Cela commence à s’entendre. Alors que deux journalistes, ressortissants italiens, sont jugés depuis le 24 novembre pour « vol et divulgation d’informations confidentielles » devant le tribunal du Vatican – dont la législation ne contient aucun article sur la liberté de la presse –, ni le premier ministre, Matteo Renzi, ni le Président de la république, Sergio Mattarella, ni aucun ministre n’ont émis à cette heure la plus petite protestation.

Les deux journalistes, Gianluigi Nuzzi et Emiliano Fittipaldi sont poursuivis pour avoir révélé, dans deux livres sortis le même jour (Chemin de croix, éd. Flammarion, et Avarizia, éd. Feltrinelli), les dessous pas très nets des finances en « quasi-faillite » du plus petit Etat du monde. Des informations obtenues par des sources internes au Saint-Siège, et non démenties.

Mercredi matin, au lendemain de la première audience, Gianluigi Nuzzi a envoyé un SMS ainsi rédigé au chef du gouvernement : « Président, le silence de tout le gouvernement sur un procès attenté à deux journalistes italiens dans un Etat étranger est surprenant ». « J’ai peut-être été arrogant, explique-t-il au Monde, mais j’ai senti que je devais le faire ». Aucune réponse ne lui était parvenue mercredi. « Ici, ce n’est pas comme en France, nous avait-il expliqué lors d’un précédent entretien. L’Etat n’est pas véritablement laïque.

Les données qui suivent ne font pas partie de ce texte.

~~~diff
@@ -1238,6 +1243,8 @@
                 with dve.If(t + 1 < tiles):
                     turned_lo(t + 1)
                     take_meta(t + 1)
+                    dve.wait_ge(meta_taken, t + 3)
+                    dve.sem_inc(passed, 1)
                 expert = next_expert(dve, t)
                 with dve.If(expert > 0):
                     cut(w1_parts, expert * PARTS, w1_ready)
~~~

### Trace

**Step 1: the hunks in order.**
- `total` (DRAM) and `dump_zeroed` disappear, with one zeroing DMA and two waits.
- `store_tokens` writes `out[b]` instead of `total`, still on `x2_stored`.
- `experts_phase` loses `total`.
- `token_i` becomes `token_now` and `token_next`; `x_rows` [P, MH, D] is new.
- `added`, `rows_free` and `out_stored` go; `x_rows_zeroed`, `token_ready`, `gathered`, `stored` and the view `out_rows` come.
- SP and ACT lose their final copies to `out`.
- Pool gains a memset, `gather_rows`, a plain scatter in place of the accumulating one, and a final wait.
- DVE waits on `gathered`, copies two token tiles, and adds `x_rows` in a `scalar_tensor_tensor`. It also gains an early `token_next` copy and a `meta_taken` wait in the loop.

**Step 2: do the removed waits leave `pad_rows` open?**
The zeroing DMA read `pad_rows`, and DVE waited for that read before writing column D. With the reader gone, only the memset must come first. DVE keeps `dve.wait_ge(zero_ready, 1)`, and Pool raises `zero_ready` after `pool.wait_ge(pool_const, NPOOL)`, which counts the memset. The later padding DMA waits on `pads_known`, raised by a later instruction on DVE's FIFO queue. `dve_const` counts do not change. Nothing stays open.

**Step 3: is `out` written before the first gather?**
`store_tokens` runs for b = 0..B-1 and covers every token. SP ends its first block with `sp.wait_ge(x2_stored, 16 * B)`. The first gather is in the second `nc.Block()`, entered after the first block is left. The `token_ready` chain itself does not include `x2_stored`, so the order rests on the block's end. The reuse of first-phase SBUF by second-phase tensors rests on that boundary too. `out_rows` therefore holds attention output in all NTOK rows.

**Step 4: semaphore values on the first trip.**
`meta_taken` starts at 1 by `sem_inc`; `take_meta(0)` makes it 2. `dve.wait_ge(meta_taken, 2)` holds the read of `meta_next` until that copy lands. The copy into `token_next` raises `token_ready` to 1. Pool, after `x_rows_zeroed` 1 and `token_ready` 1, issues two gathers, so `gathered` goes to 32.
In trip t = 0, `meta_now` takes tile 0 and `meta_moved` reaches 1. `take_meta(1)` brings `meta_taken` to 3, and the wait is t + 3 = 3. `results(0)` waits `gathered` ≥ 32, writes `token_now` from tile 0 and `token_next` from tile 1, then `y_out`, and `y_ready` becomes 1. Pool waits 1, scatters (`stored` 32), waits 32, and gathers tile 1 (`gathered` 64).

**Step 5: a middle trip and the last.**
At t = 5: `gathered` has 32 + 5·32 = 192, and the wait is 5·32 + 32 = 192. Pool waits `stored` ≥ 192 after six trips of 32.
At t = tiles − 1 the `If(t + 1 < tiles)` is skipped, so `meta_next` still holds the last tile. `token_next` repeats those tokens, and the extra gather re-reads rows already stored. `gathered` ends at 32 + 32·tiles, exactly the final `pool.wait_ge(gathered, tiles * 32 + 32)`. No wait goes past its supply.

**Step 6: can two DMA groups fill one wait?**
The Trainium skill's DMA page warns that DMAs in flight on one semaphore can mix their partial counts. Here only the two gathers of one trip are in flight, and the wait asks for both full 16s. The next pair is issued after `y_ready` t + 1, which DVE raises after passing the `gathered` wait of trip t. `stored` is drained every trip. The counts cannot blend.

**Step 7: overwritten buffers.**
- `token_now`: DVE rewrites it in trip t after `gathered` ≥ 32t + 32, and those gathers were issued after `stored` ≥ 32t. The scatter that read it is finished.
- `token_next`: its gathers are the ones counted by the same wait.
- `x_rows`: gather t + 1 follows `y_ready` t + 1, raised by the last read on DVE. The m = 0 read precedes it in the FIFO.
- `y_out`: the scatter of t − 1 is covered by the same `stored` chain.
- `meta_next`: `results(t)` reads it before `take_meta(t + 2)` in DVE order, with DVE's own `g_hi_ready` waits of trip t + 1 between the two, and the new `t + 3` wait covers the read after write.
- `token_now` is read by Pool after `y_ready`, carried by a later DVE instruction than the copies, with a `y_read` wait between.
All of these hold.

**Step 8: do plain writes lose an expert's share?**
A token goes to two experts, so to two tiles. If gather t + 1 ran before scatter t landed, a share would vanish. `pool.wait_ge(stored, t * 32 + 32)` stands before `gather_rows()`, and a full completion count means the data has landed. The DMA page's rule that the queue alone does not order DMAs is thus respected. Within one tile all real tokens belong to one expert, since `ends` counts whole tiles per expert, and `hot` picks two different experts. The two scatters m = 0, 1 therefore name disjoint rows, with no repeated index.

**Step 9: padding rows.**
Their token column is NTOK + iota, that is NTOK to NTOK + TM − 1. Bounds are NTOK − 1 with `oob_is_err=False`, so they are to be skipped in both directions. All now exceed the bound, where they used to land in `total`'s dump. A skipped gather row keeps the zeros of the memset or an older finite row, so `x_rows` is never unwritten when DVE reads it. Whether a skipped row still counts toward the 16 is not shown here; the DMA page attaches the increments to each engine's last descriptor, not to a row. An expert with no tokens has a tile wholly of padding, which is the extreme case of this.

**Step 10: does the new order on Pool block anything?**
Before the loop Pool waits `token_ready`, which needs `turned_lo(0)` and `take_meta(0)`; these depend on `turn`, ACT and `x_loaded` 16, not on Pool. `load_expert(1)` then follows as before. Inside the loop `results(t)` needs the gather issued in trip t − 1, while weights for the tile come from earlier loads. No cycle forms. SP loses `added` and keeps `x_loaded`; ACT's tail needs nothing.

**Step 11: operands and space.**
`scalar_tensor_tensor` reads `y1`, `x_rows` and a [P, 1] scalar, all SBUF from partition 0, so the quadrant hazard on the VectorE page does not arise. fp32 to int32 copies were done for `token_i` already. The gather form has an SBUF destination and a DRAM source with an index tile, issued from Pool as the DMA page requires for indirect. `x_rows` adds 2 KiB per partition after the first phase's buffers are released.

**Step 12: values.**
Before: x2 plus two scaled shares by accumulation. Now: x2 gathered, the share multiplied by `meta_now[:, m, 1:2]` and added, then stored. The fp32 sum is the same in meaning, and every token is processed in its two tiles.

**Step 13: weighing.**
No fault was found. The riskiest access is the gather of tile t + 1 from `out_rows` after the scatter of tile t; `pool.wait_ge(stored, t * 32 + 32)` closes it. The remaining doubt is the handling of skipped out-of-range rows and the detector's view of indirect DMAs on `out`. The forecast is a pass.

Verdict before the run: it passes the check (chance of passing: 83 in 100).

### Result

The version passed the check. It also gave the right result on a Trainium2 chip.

Nous avons le Vatican dans notre ADN. »

Dans un article publié par le quotidien La Stampa, Luigi La Spina trace un parallèle, « douteux » précise-t-il, avec la situation de deux fusiliers marins retenus depuis 2012 en Inde pour meurtre, et pour lesquels tous les gouvernements se sont démenés afin d’obtenir leur libération. « Pourtant, écrit-il, le sort de deux journalistes devrait alerter le gouvernement. » Cet appel aussi est resté vain, comme si personne au sein des institutions de la République italienne n’avait le courage de demander ne serait-ce qu’une explication pour ne pas froisser le Saint-Siège.

À ce jour, seuls les associations de journalistes, ou les directeurs de grands médias ont affiché leur solidarité avec leurs confrères poursuivis comme s’il ne s’agissait que d’une affaire interne à la profession. Mais à leur protestation s’ajoutent désormais celles des avocats italiens. En effet, Gianluigi Nuzzi et Emiliano Fittipaldi n’ont pu se faire assister par leurs défenseurs de confiance. Ils ont été contraints d’en choisir un parmi la petite liste des avocats autorisés à plaider devant les juridictions ecclésiastiques. Précision : ces derniers doivent être rigoureusement catholiques et de bonne réputation. Pour autant, ils n’ont pu avoir accès au dossier de leurs clients qu’à la veille de la première audience. « Nous avons épluché les pièces jusqu’à deux heures du matin », écrit Emiliano Fittipaldi dans le quotidien La Repubblica, où il tient la chronique de son procès.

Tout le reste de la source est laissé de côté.